Dataset excerpts:
------------------------------------------------------------------------

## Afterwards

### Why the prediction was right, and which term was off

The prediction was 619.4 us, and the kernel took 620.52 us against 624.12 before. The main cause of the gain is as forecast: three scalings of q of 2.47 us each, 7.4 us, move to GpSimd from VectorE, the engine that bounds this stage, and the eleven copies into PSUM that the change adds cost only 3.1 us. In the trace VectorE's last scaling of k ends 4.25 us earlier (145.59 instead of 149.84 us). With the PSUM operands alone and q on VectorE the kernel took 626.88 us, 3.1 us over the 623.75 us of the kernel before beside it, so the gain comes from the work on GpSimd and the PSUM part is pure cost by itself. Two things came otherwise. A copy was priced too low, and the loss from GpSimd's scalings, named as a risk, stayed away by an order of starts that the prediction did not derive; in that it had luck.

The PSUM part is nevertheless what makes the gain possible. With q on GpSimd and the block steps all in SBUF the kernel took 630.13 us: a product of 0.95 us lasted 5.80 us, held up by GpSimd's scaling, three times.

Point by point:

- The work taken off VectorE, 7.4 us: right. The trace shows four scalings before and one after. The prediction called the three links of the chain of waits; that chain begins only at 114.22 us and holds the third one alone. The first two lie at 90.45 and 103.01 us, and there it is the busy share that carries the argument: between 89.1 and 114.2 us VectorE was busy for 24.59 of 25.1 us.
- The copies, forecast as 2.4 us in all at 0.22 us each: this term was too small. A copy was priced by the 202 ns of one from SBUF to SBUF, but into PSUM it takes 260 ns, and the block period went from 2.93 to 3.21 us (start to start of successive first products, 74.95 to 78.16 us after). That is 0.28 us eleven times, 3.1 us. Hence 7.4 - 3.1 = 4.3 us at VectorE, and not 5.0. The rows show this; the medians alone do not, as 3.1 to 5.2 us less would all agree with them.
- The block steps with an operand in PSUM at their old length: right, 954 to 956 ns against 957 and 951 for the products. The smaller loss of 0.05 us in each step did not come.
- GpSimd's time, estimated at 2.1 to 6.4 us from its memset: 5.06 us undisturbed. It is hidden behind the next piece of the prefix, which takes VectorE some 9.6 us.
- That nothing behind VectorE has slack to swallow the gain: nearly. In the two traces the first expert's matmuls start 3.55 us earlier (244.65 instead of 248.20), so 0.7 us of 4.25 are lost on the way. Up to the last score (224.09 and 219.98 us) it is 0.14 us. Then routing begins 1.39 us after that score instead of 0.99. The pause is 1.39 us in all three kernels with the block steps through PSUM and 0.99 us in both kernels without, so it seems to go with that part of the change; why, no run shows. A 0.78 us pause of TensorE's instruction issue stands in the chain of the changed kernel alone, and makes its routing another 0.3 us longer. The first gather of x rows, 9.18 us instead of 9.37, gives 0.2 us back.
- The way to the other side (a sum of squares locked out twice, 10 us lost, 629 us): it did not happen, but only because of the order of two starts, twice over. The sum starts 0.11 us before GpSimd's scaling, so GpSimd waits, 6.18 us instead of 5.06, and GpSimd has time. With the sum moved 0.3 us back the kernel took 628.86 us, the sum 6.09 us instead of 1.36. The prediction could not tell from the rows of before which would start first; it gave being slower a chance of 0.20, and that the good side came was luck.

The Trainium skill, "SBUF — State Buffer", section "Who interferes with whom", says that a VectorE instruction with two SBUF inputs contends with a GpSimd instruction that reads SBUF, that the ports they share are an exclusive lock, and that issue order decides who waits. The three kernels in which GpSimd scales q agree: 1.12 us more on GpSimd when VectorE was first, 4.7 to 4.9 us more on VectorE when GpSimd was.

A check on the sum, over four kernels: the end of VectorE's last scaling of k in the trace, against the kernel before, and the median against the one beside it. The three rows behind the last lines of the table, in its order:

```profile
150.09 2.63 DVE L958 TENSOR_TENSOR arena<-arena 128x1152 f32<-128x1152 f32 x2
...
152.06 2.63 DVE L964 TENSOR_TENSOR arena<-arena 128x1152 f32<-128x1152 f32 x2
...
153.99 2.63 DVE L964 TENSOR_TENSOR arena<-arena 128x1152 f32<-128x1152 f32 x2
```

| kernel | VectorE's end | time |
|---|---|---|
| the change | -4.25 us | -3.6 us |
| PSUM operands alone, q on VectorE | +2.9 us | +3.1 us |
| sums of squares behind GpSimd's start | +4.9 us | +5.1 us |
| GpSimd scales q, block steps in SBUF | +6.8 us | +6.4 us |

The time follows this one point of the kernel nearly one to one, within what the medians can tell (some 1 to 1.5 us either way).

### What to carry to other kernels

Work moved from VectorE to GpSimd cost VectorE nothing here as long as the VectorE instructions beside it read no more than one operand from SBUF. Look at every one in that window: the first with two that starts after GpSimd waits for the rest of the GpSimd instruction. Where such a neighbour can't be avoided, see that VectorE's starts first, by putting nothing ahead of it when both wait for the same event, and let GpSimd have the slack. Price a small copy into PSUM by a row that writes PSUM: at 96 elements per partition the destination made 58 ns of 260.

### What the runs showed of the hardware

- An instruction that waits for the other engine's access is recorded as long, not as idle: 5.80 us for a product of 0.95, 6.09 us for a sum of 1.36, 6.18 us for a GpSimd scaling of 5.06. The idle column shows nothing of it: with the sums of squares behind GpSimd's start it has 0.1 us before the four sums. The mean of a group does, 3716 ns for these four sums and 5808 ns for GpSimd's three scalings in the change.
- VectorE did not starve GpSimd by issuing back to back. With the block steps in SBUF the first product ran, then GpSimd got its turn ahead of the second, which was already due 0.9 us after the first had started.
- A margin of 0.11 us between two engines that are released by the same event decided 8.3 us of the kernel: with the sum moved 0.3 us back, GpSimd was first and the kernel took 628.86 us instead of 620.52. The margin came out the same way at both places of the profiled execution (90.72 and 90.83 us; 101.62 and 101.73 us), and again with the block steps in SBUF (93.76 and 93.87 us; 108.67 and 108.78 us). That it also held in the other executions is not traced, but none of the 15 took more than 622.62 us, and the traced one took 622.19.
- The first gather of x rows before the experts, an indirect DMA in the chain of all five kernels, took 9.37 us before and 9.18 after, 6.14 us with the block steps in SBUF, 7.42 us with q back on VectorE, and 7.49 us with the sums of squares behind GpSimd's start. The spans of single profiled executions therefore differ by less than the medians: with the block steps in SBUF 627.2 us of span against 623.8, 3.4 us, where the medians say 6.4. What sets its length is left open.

------------------------------------------------------------------------

§ The problem:
In the records above, locate every line with the string "point" and copy it.

§ Completed task:
Point by point:
The time follows this one point of the kernel nearly one to one, within what the medians can tell (some 1 to 1.5 us either way).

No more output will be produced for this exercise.